> _Task prompt_
Using the listing below, show all lines that hold the word "program".

> _Records provided_
/---
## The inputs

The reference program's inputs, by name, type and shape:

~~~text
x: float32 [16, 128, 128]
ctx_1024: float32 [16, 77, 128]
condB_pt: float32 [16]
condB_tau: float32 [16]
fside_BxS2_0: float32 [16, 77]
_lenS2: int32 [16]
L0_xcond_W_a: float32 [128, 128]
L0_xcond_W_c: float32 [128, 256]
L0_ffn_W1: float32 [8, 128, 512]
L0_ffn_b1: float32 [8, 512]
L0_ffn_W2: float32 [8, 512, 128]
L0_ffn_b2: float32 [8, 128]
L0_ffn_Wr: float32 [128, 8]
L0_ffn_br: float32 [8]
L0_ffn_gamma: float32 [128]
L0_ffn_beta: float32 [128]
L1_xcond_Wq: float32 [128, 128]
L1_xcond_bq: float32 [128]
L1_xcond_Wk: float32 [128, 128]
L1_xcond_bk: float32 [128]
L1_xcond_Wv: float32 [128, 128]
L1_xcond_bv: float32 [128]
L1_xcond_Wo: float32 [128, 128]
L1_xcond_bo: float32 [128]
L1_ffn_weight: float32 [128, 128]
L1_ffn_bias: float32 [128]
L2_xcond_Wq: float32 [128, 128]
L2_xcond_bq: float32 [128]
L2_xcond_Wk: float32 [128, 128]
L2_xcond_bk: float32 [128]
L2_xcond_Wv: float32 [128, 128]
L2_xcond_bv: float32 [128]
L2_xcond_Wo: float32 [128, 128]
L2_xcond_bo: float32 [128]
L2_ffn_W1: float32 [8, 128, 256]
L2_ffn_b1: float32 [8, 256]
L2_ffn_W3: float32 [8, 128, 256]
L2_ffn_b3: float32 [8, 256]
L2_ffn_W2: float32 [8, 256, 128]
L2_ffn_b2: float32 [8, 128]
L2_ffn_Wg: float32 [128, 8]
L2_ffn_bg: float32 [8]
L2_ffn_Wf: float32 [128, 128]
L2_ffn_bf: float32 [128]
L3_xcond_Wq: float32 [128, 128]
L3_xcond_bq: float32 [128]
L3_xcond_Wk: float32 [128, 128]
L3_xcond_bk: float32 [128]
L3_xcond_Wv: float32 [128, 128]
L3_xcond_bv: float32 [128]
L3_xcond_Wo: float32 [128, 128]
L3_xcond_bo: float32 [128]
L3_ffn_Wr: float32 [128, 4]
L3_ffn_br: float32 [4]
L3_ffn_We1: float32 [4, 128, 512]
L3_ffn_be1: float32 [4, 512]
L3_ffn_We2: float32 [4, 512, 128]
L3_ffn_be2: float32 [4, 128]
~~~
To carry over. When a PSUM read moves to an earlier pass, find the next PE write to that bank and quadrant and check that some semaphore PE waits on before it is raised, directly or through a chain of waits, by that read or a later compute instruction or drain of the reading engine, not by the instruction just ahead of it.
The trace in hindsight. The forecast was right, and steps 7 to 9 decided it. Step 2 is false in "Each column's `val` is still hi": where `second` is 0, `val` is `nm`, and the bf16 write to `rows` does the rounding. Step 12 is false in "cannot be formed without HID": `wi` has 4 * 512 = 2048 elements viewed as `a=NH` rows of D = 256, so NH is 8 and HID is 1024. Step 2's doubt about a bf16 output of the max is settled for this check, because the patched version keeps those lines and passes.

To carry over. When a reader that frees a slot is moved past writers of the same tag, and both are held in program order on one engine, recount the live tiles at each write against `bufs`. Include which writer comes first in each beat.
\---
> _Exercise answer_
The reference program's inputs, by name, type and shape:
To carry over. When a reader that frees a slot is moved past writers of the same tag, and both are held in program order on one engine, recount the live tiles at each write against `bufs`. Include which writer comes first in each beat.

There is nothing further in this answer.